Despite numerous merits and generally solid copyediting, a few quibbles deserve mention. The central series of plates--uncredited, with some reproduced in higher resolution in other sources--are not of the same standard as the rest of the monograph. Particularly egregious are poor-quality versions of well-known images featuring the composer with Denise Duval and a portrait of Les Six with Cocteau. For a book this pricey, I expected better. As in J'ecris, there is an index but no separate bibliography. Comparing this edition to Poulenc's French texts, it is apparent that the everreliable Roger Nichols has done a commendable job preserving the spirit of the composer's lively prose while providing annotations, footnotes, and valuable context. Even so, it would have been instructive to include brief selections from the original sources.

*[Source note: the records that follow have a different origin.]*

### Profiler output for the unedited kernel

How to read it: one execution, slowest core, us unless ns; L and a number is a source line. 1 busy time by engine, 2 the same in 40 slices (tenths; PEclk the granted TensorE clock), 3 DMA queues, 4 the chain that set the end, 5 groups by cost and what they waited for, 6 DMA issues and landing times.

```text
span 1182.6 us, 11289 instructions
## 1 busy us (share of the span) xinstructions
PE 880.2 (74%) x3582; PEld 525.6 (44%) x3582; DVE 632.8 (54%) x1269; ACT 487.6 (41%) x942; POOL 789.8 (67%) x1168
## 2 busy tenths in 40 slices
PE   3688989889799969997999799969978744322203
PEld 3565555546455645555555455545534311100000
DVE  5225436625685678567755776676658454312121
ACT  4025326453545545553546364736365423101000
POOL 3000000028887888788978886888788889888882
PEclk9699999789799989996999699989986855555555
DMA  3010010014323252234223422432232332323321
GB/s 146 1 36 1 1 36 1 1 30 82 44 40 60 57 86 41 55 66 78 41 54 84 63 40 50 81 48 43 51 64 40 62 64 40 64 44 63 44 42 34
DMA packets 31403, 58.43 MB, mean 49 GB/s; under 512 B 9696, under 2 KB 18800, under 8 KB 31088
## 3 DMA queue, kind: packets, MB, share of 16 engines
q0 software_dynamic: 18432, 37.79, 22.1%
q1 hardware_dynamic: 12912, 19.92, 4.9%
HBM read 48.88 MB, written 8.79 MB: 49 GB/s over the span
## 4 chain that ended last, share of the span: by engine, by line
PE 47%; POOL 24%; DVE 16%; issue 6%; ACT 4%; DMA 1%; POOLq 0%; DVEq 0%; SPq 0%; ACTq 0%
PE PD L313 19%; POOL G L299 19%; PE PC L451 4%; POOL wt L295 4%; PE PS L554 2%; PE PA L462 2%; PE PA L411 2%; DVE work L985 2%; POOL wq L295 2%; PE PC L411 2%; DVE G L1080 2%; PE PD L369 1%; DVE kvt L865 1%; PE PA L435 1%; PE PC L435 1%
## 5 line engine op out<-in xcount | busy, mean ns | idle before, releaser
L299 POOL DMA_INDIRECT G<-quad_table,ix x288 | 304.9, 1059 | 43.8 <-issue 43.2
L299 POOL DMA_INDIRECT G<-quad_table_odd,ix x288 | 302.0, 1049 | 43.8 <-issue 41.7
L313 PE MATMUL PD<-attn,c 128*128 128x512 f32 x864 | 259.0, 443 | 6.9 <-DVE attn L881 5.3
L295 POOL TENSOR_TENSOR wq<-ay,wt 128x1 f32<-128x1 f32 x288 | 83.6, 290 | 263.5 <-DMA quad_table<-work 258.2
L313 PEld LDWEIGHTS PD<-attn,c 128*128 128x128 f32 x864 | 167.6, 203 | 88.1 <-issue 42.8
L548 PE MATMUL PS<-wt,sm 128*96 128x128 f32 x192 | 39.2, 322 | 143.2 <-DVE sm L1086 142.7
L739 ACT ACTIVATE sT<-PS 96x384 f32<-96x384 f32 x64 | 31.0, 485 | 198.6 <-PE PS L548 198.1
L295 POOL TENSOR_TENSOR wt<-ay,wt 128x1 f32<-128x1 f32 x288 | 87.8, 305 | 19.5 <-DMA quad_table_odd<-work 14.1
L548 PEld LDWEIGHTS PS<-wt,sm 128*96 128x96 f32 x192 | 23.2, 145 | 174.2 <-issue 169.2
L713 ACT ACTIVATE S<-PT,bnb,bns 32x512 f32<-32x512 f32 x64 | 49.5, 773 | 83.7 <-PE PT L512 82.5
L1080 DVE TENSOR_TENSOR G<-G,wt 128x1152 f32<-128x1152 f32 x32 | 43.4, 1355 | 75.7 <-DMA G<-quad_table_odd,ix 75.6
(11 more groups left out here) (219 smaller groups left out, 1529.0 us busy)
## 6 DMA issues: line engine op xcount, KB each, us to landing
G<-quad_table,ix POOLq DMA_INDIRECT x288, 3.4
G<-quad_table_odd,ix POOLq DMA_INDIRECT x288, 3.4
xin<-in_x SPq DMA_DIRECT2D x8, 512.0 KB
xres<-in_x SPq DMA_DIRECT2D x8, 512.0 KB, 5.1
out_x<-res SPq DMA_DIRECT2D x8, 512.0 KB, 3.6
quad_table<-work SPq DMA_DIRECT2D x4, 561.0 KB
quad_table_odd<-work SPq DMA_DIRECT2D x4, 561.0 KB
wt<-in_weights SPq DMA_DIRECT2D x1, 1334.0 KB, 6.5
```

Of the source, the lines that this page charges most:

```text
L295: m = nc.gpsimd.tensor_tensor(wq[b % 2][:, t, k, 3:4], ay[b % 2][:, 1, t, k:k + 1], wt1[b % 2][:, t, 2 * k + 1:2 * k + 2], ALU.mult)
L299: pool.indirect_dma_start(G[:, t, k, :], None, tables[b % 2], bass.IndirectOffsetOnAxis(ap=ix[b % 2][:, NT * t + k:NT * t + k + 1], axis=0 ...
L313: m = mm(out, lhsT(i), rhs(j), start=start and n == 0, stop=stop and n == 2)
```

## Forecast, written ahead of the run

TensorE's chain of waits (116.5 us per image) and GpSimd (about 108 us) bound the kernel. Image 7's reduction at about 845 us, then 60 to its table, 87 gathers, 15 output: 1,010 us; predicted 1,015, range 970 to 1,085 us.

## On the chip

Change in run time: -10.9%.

These concerns aside, Southon's splendid collection deserves a place in every academic music library and on the shelves of scholars, performers, and devotees of the composer. Since J'ecris is not widely available and is rather cumbersome to navigate, having these selections in English is a substantial boon for anyone interested in Poulenc's music. Too often residing in the shadow of his predecessors, Francis Poulenc has begun to receive the scholarly attention his rich and eclectic output deserves. As such, Southon and Nichols's important work both complements the existing literature and goes a long way toward a deeper understanding of this gifted composer in all his nuanced complexity.

Keith E. Clifton

Central Michigan University

(1.) These appeared primarily in La Revue blanche and Gil blas. For a reliable English edition, see Debussy on Music: The Critical Writings of the Great French Composer, collected and introduced by Francois Lesure, translated and edited by Richard Langham Smith (Ithaca: Cornell University Press, 1977).

(2.) Selections from Poulenc's letters are available in Correspondance, 1910-1963, ed. Myriam Chimenes (Paris: Fayard, 1994) and Echo and Source: Selected Correspondance: 1915-1963, edited and translated by Sidney Buckland (London: Victor Gollancz, 1991).

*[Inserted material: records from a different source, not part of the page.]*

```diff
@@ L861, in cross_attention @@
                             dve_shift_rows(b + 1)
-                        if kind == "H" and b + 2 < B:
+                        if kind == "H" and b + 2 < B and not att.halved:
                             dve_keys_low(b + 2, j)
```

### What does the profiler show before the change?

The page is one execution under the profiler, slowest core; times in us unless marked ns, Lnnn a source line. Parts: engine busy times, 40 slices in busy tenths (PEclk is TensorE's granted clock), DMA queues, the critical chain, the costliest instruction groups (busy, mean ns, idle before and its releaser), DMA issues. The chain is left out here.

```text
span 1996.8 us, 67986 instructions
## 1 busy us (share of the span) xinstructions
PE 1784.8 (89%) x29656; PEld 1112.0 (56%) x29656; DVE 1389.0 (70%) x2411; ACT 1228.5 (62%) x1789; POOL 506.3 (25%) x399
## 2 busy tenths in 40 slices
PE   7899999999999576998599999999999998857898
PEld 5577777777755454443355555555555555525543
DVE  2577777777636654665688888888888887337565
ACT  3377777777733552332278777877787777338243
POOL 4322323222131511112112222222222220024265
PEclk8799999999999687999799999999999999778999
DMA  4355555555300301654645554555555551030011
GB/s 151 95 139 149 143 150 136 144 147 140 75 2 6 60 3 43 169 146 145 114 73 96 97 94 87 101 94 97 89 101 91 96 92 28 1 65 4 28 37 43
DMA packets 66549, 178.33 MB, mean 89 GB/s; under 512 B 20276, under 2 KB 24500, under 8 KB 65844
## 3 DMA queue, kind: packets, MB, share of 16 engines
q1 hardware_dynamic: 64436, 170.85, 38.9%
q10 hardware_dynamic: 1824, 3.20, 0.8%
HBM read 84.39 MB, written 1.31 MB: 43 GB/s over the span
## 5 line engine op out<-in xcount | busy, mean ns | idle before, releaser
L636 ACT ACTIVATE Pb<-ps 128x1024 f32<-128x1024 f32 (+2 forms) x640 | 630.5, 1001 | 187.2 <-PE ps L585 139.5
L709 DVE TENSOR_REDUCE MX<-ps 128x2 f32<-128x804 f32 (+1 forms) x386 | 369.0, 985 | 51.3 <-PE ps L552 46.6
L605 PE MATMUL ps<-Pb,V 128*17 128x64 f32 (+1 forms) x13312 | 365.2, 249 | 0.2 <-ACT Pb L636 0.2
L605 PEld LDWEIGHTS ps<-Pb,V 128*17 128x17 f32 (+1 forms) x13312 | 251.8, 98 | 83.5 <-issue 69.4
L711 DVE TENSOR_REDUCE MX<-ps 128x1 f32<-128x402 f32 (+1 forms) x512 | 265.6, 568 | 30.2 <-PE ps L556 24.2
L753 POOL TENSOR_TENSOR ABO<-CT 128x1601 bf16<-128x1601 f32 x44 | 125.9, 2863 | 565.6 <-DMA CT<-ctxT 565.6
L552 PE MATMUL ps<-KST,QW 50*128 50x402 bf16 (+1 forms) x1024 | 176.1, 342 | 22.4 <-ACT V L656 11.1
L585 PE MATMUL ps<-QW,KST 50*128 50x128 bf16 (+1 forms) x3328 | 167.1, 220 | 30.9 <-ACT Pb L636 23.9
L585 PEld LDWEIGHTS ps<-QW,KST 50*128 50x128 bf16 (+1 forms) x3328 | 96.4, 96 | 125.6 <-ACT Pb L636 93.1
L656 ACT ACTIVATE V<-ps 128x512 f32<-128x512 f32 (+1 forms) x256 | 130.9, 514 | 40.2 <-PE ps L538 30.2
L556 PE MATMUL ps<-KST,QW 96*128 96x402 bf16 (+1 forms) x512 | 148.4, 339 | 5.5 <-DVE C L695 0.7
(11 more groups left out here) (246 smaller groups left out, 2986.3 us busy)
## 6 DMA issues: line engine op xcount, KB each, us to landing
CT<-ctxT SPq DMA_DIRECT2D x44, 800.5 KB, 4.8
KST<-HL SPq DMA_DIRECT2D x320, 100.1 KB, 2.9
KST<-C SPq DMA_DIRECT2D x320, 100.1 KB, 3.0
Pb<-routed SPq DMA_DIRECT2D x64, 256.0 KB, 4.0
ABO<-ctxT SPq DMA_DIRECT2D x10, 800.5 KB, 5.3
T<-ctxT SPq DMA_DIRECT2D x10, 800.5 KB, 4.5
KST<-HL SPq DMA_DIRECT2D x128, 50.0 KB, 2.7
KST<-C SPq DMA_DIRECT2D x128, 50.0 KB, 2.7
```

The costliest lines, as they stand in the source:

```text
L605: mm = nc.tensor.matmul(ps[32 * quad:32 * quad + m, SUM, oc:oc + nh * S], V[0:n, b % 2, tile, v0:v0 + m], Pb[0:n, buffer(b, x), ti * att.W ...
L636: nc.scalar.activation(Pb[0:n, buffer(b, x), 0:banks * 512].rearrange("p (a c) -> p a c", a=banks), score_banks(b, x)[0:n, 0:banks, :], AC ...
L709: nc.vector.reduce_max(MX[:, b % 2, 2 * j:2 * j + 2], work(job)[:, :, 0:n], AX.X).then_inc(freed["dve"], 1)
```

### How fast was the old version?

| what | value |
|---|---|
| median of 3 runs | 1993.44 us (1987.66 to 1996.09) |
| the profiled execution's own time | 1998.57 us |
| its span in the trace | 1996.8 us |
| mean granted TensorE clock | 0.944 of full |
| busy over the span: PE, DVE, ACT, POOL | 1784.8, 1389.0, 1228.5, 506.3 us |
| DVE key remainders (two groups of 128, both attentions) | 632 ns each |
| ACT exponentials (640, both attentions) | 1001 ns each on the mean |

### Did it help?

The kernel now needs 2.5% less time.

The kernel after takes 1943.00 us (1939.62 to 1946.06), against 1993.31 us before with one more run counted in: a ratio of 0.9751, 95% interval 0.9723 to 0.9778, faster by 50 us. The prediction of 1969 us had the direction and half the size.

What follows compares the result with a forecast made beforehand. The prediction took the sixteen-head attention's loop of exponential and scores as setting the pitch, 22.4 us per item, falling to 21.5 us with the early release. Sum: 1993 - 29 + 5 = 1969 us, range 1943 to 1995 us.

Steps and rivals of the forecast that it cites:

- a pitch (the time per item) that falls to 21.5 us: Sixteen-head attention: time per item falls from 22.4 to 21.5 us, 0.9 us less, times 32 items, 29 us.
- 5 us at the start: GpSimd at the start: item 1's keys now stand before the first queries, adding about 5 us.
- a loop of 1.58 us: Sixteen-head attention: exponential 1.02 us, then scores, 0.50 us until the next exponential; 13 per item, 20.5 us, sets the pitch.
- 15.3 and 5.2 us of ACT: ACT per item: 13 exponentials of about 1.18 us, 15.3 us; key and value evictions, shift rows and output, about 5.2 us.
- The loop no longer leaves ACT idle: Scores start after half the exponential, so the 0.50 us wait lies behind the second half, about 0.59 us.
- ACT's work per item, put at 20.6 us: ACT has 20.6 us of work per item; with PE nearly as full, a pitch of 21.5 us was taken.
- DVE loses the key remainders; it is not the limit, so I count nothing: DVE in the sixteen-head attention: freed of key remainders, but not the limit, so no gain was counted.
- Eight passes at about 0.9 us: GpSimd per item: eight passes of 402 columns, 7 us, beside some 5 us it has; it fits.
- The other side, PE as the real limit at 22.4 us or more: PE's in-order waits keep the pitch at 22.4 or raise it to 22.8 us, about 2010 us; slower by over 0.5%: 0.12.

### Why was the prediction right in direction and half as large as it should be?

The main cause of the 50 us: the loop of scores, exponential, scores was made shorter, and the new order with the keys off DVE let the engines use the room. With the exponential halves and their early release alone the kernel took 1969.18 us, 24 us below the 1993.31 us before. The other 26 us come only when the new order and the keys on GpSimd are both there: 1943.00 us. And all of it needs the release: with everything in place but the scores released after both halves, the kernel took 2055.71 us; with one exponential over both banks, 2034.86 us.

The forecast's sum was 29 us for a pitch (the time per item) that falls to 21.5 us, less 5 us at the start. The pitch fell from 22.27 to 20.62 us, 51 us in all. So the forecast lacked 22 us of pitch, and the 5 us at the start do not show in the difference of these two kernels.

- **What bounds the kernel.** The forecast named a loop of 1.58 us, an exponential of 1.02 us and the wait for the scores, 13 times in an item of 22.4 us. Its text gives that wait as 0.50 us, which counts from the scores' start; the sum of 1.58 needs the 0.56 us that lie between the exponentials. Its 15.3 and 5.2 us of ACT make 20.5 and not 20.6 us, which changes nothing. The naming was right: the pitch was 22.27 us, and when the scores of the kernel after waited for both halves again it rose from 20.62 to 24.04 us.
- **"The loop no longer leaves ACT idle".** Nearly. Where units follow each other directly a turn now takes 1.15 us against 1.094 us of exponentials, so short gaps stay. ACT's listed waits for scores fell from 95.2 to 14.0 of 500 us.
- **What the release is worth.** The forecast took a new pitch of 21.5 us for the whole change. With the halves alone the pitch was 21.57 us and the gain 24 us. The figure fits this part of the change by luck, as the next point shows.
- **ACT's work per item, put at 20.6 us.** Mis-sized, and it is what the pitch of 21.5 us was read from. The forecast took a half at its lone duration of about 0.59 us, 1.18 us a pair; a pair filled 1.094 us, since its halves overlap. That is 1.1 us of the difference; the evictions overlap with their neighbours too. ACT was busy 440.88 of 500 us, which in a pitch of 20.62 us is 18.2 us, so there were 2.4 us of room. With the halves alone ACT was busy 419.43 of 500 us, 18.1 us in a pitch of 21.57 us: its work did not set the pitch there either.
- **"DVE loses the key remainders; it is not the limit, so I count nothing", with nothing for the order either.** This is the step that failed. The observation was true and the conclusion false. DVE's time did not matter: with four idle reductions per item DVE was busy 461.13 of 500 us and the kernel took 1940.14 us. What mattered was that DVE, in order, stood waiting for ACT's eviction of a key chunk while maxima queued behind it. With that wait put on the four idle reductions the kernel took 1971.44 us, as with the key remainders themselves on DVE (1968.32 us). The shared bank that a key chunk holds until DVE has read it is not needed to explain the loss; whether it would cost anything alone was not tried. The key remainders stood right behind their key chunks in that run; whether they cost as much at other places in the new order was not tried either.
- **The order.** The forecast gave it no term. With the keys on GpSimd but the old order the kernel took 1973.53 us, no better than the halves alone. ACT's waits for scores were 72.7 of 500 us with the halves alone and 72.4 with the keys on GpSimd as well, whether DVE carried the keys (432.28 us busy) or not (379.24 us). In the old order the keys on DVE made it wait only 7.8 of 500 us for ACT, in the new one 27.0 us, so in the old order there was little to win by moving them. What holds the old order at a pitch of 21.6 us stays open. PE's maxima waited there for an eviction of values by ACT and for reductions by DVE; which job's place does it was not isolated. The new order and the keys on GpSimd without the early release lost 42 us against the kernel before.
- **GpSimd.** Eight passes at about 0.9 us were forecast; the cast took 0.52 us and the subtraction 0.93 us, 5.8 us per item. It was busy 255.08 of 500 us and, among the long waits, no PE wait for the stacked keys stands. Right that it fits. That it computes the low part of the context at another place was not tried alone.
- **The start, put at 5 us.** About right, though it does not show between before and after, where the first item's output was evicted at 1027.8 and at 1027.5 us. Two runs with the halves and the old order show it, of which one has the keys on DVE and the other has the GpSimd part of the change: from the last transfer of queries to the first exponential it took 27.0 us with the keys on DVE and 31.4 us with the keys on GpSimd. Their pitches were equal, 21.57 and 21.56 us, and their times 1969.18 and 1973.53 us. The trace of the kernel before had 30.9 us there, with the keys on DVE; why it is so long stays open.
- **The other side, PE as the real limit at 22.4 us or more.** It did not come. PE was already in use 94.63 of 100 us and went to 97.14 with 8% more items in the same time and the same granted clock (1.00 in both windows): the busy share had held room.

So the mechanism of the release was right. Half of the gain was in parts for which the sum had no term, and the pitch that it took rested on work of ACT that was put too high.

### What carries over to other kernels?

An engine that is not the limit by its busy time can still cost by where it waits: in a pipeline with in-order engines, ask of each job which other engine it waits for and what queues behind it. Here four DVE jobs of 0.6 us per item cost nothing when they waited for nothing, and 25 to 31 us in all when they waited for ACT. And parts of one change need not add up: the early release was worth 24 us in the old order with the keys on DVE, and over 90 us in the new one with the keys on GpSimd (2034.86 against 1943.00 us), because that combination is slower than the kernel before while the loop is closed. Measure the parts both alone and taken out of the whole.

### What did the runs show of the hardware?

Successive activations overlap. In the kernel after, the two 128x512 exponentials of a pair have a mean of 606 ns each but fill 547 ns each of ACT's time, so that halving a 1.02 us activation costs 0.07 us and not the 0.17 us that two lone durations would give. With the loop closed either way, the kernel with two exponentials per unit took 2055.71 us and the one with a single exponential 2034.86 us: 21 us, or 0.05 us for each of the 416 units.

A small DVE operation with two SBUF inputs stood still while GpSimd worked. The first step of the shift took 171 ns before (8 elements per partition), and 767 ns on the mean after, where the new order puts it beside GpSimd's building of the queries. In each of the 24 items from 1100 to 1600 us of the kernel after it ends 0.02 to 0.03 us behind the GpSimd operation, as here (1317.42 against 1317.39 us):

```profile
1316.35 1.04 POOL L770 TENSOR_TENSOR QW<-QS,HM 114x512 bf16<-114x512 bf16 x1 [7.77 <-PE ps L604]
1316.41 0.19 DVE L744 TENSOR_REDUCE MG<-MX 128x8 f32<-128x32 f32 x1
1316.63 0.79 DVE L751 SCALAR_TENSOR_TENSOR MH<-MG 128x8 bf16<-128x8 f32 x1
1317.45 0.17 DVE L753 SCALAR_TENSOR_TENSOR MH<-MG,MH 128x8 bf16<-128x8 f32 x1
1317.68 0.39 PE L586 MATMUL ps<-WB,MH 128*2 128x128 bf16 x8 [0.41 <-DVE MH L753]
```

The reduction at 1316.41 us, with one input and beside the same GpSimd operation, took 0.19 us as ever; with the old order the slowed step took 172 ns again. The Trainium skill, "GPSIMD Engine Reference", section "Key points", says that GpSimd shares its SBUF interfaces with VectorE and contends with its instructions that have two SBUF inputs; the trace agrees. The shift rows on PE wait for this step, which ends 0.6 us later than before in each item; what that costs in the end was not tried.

(3.) Francis Poulenc, J'ecris ce qui me chante. Textes et entretiens reunis, presentes et annotes par Nicolas Southon (Paris: Fayard, 2011).

(4.) In Journal de mes Melodies (Paris: Editions Bernard Grasset, 1964), Poulenc provides valuable commentary on his many songs, sets, and cycles. An English edition is available as Diary of my Songs, translated by Winifred Radford (London: Victor Gollancz, 1985).